Problem details:
Only lines holding the word "order" are wanted from the records; copy all of them.

Exercise data:
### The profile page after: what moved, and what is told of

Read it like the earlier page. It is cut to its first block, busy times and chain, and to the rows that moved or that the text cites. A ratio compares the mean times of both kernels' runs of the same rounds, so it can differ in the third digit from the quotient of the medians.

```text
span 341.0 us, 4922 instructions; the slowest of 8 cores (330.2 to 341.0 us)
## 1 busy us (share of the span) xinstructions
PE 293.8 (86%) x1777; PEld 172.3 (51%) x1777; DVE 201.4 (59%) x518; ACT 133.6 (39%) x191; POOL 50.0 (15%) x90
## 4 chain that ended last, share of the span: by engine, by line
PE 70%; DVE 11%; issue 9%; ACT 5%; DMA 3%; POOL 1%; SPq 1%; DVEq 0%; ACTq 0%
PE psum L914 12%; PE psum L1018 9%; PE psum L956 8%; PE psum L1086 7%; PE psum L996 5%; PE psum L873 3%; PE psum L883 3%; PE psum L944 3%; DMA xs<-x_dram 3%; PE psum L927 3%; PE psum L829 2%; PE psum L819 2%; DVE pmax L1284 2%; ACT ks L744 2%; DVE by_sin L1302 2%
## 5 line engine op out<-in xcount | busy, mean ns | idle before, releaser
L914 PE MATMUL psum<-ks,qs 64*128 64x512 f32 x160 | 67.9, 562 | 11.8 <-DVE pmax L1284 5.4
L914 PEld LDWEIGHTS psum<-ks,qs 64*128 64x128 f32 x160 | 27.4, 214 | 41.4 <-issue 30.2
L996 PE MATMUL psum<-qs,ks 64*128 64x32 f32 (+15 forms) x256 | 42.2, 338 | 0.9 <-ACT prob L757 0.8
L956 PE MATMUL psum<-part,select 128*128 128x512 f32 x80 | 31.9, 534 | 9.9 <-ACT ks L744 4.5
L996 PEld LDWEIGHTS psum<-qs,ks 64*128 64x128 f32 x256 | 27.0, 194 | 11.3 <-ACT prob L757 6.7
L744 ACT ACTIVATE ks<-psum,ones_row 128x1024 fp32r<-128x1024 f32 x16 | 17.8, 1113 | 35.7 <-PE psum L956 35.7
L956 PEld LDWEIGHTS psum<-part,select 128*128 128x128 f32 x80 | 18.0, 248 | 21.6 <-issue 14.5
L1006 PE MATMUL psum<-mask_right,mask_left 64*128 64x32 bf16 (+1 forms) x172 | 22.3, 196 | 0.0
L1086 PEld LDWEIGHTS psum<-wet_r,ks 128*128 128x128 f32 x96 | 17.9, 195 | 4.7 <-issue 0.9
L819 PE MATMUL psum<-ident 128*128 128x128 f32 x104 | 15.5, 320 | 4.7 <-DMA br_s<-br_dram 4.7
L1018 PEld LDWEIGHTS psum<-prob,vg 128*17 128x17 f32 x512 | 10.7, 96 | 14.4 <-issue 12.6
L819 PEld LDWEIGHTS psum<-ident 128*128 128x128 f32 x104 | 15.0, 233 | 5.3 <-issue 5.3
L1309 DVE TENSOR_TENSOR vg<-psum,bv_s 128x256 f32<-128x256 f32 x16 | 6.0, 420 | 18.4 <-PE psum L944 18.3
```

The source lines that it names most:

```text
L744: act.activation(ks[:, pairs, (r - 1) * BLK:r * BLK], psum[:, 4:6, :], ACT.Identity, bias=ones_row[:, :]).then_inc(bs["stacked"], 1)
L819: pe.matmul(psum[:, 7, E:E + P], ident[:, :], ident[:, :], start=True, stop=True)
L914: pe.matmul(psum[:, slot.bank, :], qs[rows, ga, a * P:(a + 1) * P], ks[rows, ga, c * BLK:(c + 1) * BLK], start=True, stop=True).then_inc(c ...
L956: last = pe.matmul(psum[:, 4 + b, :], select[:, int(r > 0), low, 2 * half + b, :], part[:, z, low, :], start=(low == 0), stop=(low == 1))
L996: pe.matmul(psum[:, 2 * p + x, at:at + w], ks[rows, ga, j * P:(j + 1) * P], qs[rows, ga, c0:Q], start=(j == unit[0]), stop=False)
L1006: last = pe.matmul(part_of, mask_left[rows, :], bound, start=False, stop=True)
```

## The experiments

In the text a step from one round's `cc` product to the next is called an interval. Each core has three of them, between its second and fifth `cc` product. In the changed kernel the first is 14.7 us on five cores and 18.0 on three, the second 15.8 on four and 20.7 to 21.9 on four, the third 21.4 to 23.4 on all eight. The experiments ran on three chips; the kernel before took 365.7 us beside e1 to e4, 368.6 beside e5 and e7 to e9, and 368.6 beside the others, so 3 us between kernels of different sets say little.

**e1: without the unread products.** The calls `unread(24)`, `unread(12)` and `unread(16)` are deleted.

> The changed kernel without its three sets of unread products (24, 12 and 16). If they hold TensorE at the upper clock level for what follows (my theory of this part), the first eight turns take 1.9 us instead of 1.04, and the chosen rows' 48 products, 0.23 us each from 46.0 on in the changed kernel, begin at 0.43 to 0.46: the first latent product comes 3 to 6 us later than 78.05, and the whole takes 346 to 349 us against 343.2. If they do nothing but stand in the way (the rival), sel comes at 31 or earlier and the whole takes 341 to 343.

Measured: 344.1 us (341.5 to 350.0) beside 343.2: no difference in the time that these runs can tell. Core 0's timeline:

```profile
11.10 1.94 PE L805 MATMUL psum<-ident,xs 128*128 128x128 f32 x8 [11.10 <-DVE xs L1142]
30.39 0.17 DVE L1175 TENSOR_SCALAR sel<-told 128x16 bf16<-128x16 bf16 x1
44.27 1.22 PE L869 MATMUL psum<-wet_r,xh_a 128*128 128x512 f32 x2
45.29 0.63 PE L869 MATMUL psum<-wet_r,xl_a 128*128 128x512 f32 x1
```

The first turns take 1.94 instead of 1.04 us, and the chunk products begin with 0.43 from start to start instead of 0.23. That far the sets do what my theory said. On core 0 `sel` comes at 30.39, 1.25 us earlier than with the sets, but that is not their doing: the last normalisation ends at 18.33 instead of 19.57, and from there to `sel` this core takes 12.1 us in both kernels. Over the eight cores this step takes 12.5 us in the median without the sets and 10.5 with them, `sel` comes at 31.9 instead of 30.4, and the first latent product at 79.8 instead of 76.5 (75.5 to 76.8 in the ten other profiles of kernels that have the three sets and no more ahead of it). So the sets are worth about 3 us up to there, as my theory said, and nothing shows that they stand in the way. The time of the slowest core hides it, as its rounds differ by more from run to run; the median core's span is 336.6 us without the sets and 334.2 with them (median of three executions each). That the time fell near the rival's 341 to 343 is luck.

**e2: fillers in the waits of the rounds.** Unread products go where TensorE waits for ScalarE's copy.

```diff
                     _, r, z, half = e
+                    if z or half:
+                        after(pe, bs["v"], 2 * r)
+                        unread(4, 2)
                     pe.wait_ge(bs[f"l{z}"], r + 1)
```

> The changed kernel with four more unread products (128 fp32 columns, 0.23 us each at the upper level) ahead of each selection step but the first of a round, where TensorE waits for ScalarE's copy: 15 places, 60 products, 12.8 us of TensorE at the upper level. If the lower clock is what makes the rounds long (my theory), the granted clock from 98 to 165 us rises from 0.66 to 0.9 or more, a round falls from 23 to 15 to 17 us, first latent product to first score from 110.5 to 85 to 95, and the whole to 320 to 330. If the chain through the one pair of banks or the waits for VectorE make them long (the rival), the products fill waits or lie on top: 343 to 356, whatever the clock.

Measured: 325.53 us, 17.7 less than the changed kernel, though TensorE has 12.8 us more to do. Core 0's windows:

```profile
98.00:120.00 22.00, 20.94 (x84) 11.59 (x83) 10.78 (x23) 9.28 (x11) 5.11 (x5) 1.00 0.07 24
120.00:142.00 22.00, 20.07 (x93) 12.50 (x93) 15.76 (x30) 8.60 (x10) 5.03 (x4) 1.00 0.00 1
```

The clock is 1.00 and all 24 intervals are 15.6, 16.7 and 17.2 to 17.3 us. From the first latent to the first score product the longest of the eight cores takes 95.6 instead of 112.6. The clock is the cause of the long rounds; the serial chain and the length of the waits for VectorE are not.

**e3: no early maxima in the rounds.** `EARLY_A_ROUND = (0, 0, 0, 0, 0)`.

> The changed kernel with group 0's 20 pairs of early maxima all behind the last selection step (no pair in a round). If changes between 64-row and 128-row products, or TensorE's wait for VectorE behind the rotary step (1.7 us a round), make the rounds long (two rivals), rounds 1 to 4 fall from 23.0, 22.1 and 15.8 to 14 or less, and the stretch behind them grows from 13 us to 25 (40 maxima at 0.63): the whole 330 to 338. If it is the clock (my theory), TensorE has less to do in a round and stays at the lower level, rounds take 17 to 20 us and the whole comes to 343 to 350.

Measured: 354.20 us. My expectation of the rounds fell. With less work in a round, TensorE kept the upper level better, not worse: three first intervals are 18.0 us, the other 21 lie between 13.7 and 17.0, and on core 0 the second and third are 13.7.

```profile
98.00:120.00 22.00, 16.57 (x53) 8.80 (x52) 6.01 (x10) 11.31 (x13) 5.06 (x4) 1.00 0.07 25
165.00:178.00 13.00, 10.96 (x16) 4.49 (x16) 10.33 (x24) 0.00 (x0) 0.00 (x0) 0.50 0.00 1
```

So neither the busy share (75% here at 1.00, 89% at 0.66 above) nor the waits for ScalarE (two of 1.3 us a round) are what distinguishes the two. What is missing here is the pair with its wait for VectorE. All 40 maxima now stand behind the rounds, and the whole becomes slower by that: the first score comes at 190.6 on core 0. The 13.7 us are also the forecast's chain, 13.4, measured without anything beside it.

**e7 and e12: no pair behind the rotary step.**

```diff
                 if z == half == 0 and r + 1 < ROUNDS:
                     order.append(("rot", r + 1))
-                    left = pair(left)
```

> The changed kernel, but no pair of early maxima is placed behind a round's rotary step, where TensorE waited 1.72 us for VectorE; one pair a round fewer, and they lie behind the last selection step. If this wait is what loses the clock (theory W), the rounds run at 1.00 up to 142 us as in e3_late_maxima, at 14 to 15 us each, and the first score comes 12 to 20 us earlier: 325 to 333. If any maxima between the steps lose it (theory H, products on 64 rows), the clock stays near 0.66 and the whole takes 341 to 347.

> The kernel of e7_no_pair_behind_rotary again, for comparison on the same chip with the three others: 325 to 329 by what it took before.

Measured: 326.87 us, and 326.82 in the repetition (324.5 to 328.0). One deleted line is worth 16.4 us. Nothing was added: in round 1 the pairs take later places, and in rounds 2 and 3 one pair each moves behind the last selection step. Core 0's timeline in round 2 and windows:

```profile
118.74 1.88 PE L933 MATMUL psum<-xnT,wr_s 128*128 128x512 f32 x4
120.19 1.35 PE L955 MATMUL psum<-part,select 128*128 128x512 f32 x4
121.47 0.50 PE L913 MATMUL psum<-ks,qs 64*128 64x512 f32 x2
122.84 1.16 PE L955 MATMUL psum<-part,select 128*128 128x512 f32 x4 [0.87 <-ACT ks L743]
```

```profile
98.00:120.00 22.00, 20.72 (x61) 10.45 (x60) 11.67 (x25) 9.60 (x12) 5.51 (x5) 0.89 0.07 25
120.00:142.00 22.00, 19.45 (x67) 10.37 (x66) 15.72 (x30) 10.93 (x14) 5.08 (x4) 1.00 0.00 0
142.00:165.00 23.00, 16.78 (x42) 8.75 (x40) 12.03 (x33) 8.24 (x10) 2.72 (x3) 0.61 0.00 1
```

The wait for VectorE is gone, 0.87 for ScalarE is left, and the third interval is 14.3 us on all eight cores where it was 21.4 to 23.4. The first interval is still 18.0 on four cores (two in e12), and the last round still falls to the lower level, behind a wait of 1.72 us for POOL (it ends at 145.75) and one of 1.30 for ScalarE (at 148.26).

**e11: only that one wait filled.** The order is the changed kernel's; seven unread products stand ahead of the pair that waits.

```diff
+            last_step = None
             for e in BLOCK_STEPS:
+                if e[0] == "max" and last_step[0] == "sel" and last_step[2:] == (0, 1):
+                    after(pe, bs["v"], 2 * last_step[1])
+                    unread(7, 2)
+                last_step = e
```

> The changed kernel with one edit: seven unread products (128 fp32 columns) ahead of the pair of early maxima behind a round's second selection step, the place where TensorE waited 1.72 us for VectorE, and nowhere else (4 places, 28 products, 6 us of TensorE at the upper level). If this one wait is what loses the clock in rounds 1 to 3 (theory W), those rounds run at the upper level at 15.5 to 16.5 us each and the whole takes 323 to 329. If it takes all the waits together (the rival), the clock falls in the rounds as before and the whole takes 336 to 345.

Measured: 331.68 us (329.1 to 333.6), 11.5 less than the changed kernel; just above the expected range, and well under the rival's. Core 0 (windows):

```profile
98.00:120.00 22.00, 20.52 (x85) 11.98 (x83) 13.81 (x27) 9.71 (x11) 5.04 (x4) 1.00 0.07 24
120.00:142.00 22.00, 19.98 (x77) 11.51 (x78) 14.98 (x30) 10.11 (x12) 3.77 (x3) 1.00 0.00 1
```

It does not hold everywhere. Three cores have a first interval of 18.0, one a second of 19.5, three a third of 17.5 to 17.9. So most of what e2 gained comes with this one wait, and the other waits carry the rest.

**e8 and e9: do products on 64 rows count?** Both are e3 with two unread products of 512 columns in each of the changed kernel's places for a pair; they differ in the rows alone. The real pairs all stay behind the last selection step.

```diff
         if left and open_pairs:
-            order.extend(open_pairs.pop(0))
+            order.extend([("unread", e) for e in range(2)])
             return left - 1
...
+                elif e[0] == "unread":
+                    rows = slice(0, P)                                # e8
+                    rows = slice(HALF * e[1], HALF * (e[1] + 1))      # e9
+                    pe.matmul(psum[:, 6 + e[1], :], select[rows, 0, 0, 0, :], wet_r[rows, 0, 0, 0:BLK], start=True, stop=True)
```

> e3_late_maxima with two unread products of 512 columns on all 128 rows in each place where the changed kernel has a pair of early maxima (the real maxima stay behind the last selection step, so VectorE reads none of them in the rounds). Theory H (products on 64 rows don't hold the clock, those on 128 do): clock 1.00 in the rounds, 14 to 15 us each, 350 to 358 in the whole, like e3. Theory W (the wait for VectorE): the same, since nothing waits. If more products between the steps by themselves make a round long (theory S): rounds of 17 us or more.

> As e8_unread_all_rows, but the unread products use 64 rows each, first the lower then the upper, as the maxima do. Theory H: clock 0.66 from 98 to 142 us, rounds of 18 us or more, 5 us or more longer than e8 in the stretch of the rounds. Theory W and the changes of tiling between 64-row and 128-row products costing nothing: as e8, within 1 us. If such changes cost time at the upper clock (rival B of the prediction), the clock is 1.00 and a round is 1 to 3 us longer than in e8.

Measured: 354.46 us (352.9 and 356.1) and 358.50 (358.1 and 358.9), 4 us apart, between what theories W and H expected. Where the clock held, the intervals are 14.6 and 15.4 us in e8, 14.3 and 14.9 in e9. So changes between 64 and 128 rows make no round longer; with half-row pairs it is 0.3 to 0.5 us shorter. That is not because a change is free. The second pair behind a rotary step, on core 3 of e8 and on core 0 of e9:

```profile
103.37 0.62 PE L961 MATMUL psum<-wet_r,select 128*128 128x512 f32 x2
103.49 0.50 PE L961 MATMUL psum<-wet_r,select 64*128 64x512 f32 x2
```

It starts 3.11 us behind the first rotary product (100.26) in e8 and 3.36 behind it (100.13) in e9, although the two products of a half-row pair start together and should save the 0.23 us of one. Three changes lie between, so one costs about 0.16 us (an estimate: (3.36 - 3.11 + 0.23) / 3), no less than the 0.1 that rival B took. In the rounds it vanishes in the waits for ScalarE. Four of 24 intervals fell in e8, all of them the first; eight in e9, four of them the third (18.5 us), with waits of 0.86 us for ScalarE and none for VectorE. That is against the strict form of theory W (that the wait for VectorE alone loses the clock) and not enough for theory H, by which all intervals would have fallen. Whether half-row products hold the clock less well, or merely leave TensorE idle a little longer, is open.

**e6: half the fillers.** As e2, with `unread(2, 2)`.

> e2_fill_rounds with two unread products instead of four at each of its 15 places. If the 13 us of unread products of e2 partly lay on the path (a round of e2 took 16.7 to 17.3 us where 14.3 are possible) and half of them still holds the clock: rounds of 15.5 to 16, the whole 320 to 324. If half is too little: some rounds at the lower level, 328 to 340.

Written solution:
                     order.append(("rot", r + 1))
**e11: only that one wait filled.** The order is the changed kernel's; seven unread products stand ahead of the pair that waits.
-            order.extend(open_pairs.pop(0))
+            order.extend([("unread", e) for e in range(2)])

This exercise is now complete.